Wednesday, September 19, 2007

The most annoying customers in the world....ever

The attention to detail in a Provencal market is remarkable. First thing in the morning the traders meticulously arrange their produce, the olive vendor creates perfect conical towers with the care of a sculptor and the clothes lady fans out pleats and dresses dummies according to the weather. By the time the customers arrive the market has such an air of permanence it’s almost impossible to believe that it’s been put together in less than an hour.

But hidden by the colourful Provencal tableware and the tables sagging with tapenade are old boards and rickety legs. Just occasionally over the year the mistral has lifted the skirt of the market, sending a parasol cart wheeling into the air, and leaving the unfortunate trader clinging to the attached rope like a small child chasing an oversized kite.

This week our luck broke.

There were probably 100 hundred bottles of wine on the stall arranged in a rainbow of pinks when it happened. It was midday and my thoughts were already turning to lunch. An English family stood opposite us, grappling with two conflicting desires - to taste some ice cold rosé and not to embarrass themselves by speaking French.

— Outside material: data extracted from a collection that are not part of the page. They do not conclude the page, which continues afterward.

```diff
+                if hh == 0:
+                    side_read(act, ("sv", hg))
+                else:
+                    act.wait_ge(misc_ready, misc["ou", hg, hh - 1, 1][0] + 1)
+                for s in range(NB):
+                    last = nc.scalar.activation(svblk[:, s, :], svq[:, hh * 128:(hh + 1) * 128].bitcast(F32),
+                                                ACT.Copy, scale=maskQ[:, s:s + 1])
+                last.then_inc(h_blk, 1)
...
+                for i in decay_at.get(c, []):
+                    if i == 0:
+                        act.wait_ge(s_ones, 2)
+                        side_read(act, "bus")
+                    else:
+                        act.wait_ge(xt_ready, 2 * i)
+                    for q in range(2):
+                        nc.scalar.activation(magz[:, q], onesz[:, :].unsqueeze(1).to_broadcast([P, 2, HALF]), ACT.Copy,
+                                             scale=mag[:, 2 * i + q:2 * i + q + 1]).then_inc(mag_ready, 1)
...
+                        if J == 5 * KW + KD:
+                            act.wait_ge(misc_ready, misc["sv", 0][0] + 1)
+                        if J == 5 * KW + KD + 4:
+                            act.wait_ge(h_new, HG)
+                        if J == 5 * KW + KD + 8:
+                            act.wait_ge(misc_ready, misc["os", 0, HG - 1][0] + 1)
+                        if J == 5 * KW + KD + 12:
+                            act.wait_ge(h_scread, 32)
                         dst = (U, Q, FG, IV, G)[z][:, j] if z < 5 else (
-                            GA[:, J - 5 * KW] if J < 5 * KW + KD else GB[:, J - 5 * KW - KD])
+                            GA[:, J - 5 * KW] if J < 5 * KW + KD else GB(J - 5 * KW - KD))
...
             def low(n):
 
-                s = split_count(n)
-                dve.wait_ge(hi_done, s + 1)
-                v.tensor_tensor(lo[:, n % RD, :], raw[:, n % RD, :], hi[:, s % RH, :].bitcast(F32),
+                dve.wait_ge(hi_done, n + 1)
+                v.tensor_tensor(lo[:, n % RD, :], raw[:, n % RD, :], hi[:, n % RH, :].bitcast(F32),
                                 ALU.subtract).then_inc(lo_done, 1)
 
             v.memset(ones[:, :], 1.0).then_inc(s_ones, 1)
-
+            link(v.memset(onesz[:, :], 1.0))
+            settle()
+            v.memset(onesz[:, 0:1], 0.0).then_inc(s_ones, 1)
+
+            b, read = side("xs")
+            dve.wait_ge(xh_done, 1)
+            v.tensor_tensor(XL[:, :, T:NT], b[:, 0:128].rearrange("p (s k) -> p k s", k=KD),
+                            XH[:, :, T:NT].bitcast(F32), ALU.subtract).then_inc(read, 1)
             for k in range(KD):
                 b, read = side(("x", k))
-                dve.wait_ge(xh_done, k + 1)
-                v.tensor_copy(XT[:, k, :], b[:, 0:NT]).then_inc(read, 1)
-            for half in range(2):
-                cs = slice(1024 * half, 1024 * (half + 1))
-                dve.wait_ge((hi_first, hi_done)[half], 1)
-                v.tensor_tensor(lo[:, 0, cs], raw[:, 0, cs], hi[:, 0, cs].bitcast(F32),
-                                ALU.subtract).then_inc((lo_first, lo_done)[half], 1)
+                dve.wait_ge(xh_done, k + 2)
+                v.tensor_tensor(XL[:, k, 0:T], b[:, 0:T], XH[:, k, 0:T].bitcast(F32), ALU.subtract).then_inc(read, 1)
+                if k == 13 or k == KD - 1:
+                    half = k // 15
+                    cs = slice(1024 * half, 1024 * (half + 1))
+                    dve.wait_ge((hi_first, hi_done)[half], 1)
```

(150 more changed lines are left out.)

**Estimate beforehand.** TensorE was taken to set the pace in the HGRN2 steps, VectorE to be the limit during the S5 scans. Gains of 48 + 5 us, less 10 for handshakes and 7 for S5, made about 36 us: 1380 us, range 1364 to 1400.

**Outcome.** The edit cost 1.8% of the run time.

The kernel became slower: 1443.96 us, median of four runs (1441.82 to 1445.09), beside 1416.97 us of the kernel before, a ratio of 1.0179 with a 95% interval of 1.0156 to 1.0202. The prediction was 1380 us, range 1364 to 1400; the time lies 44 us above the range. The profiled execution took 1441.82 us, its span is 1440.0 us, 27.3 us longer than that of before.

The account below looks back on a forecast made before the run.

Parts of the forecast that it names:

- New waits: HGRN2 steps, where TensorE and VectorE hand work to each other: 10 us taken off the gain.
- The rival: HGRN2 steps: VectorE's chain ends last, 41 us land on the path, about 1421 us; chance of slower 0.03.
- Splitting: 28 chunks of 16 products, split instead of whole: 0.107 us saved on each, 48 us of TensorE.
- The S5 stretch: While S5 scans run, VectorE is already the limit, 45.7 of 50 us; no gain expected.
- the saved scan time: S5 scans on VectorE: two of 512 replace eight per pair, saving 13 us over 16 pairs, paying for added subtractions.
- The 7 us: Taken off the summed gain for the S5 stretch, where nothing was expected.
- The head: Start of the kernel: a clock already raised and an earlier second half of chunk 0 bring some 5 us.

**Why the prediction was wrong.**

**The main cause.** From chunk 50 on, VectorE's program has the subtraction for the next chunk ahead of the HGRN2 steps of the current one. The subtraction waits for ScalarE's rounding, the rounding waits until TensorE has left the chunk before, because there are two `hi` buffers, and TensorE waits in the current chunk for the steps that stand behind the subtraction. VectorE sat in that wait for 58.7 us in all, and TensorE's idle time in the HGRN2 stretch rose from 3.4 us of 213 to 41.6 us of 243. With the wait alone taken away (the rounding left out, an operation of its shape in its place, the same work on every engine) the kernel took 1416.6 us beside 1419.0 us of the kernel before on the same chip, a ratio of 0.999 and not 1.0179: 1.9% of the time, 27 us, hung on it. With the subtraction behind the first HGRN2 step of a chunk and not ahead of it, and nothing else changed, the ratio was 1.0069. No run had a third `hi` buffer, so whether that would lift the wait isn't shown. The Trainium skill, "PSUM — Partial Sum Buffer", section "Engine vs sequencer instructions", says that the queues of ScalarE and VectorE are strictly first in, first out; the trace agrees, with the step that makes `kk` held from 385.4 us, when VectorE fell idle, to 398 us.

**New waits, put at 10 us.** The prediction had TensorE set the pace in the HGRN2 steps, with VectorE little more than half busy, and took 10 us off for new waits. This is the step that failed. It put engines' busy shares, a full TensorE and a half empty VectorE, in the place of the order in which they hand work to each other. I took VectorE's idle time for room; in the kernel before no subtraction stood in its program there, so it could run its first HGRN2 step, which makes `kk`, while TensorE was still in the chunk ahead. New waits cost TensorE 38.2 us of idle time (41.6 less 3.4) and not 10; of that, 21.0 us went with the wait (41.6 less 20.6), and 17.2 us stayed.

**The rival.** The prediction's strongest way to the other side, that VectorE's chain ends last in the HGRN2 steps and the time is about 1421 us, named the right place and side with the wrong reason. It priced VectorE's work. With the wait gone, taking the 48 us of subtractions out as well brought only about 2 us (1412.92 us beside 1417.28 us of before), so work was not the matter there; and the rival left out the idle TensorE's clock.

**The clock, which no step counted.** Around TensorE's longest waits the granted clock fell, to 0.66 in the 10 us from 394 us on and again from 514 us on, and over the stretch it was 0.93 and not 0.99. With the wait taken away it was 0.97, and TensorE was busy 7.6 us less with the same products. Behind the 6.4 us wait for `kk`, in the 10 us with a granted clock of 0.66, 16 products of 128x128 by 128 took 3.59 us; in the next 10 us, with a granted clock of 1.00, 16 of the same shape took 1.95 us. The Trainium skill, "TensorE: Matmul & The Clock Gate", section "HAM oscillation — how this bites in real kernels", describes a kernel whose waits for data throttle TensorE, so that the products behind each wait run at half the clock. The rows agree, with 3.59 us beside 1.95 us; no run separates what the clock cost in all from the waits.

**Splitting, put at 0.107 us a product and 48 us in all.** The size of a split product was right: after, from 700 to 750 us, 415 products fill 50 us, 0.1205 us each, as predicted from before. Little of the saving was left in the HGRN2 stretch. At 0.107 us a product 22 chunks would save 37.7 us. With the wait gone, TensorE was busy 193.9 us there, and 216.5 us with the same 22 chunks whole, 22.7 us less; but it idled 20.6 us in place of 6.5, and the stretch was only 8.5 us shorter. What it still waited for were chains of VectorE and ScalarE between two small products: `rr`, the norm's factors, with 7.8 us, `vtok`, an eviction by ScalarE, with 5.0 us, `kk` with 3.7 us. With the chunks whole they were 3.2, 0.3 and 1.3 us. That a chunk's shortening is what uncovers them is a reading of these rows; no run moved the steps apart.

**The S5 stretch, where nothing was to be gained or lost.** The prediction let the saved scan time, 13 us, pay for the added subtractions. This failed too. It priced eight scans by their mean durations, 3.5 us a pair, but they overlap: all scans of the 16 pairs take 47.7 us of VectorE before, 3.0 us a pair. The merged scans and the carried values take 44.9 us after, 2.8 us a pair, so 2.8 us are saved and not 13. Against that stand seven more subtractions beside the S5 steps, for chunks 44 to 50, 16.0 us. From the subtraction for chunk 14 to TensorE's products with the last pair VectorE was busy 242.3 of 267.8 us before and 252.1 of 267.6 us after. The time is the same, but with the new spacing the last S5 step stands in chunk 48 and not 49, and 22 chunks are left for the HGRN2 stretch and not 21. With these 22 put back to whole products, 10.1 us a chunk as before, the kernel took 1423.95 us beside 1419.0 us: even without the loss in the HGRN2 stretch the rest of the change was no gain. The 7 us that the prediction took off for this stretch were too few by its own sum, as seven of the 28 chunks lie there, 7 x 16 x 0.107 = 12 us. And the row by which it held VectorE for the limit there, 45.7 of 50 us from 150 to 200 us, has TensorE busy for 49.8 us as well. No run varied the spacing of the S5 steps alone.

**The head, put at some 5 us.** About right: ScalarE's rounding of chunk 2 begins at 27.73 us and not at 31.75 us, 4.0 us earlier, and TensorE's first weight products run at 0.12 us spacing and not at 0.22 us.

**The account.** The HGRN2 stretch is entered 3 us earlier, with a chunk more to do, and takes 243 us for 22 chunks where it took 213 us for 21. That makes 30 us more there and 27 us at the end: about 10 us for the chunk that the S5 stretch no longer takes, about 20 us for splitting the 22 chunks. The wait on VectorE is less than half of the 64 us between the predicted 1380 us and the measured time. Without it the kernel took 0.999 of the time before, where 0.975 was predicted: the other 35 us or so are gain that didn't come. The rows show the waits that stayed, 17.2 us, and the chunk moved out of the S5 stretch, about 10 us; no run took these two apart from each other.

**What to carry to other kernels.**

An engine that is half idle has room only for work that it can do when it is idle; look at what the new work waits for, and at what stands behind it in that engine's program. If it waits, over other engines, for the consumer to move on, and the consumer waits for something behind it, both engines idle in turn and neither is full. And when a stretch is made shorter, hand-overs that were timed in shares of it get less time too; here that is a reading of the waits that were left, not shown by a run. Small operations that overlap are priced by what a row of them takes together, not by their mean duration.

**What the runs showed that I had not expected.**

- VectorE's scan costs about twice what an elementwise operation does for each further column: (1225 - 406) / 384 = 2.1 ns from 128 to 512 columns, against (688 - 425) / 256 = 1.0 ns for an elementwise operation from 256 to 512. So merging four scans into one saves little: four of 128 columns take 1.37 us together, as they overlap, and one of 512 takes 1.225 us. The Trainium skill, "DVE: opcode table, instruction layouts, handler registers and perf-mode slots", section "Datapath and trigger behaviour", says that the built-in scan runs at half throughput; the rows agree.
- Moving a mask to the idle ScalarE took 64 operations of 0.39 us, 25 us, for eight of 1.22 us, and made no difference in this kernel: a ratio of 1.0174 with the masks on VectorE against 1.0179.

“Un degustation?” I offered, engendering a look of mild panic on their faces and a couple of involuntary steps backwards.

“Would you like to taste?” I cajoled them back to their English comfort zone.

Circling the table I grabbed a bottle from the ice bucket catching the leg of the stand with my foot. Everything then began a slow slide. My foot was trapped supporting the weight of the wine and every time I shifted my balance to try and arrest the vinous avalanche, the angle of the table became steeper. Tanya lunged and missed as the first bottle hit the ground. The ice bucket tipped over and a deluge of water swept our stock to the ground in a series of large cracks.

There’s nothing like misfortune to attract a crowd, and quiet soon we had a throng of shoppers and market traders commentating on our efforts to clear up as if they were watching a sporting event.

Our English family went further. While I was shredding a finger on a jagged shard and adding my own blood to the pink stream running out of the market, they accosted Tanya.

“We wanted to taste some wine,” they said erasing the recent unfortunate events with the ease of a pair goldfish.

Tanya searched through the wreckage for some bottles and poured

“That’s alright, but what about a paler one,” they twittered

On my hands and knees I passed Tanya another wine.

“Too dry,” they chimed

I grazed my arm as I searched for another.

“Hm I like this one,” said the wife.

“But they should serve it colder,” her husband chided, as if it was somehow our fault that our entire stock of chilled wine had just shattered.

“Yes we might have bought some if it had been cold,” the woman nodded in patronising support.

The two of them waddled off, Daily Mail clasped under one arm, and their moral rectitude under the other. What was the world coming to when they couldn’t get cold wine? If things went on like this they’d have to speak French in France.